Sunday, September 13, 2009

Pinapple Coconut Angel food cake

Tonight we had this YUMMY treat plus its just about 140 Cals

1 box angel food cake mix(dont add water)
1 can crushed pinapple(do not drain)
mix together

Pour into 9x13 dish(do not grease)

Bake 350 for 20 minutes. We had to bake it for like 35-40 minutes.

Let cool and add cool whip and toasted coconut on top.

Friday, September 11, 2009

Raspberry Glaze Chicken

I just tried this recipe tonight, and it was so easy and quite yummy!

1 lb of boneless, skinless chicken; cut into 4 pieces
2 T. butter or margarine
1/2 c. Diet Mountain Dew, divided
1/4 c. sugarless raspberry preserve

Melt the butter in large skillet. Brown the chicken on both sides. Turn down heat.

Reserve 1 T. of Diet Mountain Dew and pour the rest of the soda over the chicken. Simmer on low for 15 minutes.

Stir in the 1 T. of soda with the raspberry preserve and pour over the chicken and simmer until warmed.

I served it with brown rice, steamed carrots, corn on the cob and a side dish of fresh raspberries. YUM!

Wednesday, September 9, 2009

Sweet Potato, Carrot & Apple Gratin

4 Cups water
1 Cup thinly sliced carrot
3 Cups cubed peeled sweet potato
1-1/2 Cups diced peeled apple
1/4 Cup dried cranberries
1/3 Cup orange juice
1 1/2 Tbls brown sugar
1/4 teas. pepper
1/4 teas. salt
3/4 Cup cheddar cheese

Preheat oven to 375. Combine sweet potato and carrot in sauce pan with water. Boil, cover and reduce heat to simmer and cook 4 miutes or until tender. Drain well. Combine sweet potato mixture with apples and cranberries. Mix orange juice, brown sugar, pepper and salt together in a small bowl. Add to sweet potato, apple and cranberries -mix well. Spoon into greased baking dish and bake for 25 minutes. Sprinkle with cheese and bake an additional 10 minutes or until cheese melts.
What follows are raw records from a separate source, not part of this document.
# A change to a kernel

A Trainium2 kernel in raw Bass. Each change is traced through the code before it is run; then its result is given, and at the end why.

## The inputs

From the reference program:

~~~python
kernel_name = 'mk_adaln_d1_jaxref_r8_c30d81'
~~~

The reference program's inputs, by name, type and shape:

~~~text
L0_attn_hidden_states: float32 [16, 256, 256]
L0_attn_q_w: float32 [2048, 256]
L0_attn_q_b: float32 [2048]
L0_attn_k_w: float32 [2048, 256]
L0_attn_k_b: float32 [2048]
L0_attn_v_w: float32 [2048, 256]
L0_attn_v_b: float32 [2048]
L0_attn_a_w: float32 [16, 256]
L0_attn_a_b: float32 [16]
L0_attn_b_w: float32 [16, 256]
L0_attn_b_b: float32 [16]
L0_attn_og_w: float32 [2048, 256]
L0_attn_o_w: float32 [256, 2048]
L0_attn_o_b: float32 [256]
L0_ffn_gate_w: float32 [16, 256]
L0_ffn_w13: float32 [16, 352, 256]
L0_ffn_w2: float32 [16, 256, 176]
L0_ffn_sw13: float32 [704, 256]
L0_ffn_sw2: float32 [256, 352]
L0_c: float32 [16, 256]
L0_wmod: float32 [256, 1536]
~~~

Wednesday, September 2, 2009

BLACT's

BLACT's
(Bacon, Lettuce, Avocado, Cucumber, & Tomato Sandwich)

Turkey Bacon*
*Cook longer than package says to get it crispy
(Jennie-O "Extra Lean" Per Slice: 20 cals, 0.5g fat, 3g protein)


Lettuce
(I like Green Leaf or Spinach)
Avocado Slices
Cucumber Slices
Tomato Slices

(2) Slices of Bread
= 8g Fiber, 10g Protein just in the bread!
(Pepperidge Farm Whole Grains "15 Grain" Per Slice: 100 cals, 2g fat, 4g fiber, 5g protein -or- "100% Whole Wheat" Per Slice: 100 cals, 1.5g fat, 4 fiber, 5g protein)

Spread a bit of Mayo on the bread, pile on the toppings, and sprinkle with a dash of pepper to top it off.
ENJOY!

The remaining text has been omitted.